FIU College of Law will host the Fourth Annual Junior Faculty Federal Court Workshop on February 2-4, 2012.  The workshop pairs a senior scholar with a panel of junior scholars presenting works-in-progress. Five senior scholars have confirmed participation this year: Susan Bandes (University of Miami), Lee Epstein (USC), Theodore Eisenberg (Cornell University), Martin Redish (Northwestern University), and Suzanna Sherry (Vanderbilt University).

This year, we are spreading the conference out over two days (meaning an extra day in Miami in February, not a bad thing). It begins with a dinner on Thursday, February 2, then panels on Friday and Saturday. Each panel will consist of 4-5 junior scholars, with a senior scholar serving as moderator and commenter and leading a group discussion on the papers.

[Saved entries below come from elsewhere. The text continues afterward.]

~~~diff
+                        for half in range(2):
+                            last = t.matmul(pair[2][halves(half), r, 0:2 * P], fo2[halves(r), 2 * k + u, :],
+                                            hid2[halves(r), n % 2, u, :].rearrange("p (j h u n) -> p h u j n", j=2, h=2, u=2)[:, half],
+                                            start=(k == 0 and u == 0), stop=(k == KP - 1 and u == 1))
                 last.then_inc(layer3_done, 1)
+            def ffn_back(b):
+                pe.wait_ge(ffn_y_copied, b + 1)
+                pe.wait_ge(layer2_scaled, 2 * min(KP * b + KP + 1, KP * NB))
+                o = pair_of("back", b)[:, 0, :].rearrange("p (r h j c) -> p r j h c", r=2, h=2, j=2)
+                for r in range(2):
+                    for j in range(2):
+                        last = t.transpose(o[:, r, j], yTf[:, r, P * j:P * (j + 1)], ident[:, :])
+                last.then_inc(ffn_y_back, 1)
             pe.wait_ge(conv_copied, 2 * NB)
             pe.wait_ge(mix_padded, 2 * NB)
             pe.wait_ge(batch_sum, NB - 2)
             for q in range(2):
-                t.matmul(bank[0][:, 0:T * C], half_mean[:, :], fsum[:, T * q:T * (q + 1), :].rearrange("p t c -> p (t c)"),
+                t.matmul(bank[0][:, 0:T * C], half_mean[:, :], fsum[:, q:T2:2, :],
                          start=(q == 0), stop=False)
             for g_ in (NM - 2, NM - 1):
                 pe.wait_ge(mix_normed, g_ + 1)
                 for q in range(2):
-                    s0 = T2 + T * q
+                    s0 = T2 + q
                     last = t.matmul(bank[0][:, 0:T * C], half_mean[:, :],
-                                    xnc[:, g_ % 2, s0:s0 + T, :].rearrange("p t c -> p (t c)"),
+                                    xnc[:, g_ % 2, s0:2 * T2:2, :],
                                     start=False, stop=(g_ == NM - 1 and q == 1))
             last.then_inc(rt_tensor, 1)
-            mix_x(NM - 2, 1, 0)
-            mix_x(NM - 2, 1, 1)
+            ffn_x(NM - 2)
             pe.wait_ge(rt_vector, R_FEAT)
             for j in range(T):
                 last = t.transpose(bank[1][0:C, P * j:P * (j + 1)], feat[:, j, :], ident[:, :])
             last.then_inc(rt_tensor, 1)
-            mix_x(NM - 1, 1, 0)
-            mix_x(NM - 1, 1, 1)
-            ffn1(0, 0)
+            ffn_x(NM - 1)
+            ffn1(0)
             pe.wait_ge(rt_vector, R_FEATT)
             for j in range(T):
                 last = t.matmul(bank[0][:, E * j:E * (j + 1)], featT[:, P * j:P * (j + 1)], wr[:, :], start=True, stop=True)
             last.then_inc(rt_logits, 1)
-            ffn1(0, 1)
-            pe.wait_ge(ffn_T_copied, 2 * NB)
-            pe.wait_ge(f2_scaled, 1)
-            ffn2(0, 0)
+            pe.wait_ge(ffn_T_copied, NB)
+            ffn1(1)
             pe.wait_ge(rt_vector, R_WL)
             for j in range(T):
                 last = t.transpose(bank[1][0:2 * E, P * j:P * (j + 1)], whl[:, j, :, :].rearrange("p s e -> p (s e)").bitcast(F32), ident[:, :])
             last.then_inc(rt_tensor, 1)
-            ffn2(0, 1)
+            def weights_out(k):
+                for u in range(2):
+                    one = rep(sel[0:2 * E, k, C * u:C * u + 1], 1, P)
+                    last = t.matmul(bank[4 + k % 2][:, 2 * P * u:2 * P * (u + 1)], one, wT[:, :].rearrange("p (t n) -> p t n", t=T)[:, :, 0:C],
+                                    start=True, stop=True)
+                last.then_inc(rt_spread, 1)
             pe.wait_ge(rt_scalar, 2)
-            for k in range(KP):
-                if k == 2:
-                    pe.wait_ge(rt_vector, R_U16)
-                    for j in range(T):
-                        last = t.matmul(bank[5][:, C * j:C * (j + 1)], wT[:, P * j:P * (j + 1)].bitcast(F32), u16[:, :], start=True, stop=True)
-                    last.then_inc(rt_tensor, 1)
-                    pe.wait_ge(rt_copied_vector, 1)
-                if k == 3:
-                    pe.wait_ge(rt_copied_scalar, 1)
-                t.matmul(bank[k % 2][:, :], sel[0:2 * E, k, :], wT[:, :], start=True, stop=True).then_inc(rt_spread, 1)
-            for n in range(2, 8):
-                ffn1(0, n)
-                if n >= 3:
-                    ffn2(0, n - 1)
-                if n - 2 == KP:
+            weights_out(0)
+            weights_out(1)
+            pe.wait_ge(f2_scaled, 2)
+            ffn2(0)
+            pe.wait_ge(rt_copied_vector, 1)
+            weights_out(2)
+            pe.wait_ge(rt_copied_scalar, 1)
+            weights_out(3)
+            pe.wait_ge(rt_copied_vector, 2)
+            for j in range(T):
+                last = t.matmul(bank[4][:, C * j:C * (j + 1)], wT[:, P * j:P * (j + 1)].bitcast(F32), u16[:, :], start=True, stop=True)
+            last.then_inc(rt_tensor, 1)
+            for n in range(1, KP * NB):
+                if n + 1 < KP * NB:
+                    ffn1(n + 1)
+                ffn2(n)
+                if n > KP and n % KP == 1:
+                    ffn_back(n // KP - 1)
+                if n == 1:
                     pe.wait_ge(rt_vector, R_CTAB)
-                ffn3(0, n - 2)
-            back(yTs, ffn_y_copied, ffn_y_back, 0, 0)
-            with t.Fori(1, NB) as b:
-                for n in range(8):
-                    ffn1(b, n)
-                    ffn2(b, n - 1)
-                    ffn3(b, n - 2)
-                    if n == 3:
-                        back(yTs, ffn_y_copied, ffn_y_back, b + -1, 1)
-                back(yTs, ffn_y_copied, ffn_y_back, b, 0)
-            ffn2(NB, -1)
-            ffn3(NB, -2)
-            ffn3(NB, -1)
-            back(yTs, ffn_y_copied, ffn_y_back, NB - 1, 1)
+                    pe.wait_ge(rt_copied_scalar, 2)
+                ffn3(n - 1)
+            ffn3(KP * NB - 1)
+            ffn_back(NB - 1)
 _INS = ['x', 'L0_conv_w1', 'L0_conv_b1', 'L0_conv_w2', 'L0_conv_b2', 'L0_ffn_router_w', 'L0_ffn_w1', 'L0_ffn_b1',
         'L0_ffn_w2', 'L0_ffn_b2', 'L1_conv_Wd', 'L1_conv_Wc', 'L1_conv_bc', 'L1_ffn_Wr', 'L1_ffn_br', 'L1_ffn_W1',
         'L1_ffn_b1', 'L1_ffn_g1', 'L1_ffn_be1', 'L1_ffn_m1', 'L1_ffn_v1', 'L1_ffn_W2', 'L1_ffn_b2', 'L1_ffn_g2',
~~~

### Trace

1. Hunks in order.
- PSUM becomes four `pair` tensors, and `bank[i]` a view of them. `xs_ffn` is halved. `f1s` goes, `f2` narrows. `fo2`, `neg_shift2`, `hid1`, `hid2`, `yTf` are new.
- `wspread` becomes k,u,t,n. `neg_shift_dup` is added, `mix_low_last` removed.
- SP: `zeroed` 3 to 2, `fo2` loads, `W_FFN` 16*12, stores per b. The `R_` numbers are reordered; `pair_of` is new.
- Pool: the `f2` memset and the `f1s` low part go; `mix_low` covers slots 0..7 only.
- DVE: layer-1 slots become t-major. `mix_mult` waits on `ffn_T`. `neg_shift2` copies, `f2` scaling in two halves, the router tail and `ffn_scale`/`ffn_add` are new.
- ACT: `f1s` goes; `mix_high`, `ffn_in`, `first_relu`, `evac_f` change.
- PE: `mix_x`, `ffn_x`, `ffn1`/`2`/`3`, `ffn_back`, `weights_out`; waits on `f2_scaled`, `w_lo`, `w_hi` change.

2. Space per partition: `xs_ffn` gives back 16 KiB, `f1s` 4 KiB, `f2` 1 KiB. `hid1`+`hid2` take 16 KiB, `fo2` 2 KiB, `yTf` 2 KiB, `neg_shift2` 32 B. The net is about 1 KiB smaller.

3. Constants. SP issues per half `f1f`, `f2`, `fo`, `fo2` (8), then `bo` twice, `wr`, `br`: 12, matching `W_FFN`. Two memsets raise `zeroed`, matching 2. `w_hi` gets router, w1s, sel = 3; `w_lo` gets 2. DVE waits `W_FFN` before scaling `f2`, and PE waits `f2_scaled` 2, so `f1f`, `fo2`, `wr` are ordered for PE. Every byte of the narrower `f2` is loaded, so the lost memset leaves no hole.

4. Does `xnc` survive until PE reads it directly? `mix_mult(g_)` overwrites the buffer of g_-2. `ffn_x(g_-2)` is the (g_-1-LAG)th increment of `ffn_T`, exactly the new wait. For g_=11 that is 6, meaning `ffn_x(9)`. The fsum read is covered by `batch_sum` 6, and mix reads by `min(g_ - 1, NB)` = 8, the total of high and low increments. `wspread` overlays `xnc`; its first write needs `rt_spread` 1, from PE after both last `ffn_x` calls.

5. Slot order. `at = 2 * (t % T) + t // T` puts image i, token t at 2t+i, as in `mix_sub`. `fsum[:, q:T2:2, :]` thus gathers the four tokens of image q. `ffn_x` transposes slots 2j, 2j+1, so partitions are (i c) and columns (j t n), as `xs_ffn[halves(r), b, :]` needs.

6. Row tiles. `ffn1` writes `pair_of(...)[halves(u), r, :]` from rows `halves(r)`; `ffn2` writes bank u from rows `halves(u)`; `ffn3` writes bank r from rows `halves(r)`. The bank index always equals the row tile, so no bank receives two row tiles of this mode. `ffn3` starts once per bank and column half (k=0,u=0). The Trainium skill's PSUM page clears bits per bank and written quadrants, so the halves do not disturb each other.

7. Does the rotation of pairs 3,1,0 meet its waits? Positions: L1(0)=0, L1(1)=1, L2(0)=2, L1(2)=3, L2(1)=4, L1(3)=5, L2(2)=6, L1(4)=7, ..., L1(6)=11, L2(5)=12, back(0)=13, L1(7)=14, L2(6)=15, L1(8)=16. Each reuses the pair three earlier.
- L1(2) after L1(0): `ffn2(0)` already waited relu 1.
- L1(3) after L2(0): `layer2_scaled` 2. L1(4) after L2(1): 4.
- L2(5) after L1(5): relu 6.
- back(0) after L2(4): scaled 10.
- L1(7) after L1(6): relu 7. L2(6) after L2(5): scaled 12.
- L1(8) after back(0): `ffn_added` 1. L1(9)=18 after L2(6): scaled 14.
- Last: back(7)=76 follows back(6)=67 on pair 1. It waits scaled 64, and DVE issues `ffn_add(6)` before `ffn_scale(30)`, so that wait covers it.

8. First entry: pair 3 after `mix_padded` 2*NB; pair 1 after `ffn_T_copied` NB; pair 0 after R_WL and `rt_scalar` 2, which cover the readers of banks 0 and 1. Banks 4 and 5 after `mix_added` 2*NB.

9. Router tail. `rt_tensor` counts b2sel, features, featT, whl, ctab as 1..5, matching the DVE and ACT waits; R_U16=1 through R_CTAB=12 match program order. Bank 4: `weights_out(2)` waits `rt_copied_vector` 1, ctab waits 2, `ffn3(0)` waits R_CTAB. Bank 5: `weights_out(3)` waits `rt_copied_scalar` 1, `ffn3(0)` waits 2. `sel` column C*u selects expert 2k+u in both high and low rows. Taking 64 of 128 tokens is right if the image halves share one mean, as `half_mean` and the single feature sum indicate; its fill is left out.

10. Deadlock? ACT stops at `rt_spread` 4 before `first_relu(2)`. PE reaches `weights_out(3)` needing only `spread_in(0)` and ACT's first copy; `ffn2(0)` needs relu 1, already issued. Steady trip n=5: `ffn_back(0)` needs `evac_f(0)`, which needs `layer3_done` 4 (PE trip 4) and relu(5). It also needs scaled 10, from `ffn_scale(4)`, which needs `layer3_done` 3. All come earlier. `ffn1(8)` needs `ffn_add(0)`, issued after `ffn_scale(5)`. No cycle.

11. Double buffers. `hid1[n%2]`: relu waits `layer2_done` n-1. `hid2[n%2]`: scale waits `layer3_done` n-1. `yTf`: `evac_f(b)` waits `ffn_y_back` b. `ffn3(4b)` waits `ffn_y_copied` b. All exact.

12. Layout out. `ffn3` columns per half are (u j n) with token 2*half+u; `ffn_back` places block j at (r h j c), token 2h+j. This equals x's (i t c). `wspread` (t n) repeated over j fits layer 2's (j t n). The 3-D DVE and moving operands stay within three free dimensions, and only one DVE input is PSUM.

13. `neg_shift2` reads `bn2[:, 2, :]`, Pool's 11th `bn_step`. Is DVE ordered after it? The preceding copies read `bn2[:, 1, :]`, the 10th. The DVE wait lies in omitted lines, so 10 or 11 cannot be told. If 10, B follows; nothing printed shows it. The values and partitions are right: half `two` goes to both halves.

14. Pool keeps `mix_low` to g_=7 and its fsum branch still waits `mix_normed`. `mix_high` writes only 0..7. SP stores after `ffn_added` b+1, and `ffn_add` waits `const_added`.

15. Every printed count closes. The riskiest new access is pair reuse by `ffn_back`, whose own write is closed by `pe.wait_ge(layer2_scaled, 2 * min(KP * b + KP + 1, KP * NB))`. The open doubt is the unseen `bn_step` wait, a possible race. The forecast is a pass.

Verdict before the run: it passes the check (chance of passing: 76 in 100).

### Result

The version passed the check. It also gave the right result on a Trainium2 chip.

The workshop is open to non-tenured and recently tenured academics who teach and write in Federal Courts, Civil Rights Litigation, and associated topics, often including Civil Procedure. Those who do not currently hold a faculty appointment but expect to do so beginning in fall 2012 are welcome. The program is also  open to scholars wanting to attend, read, and comment on papers but not present.  There is no registration fee.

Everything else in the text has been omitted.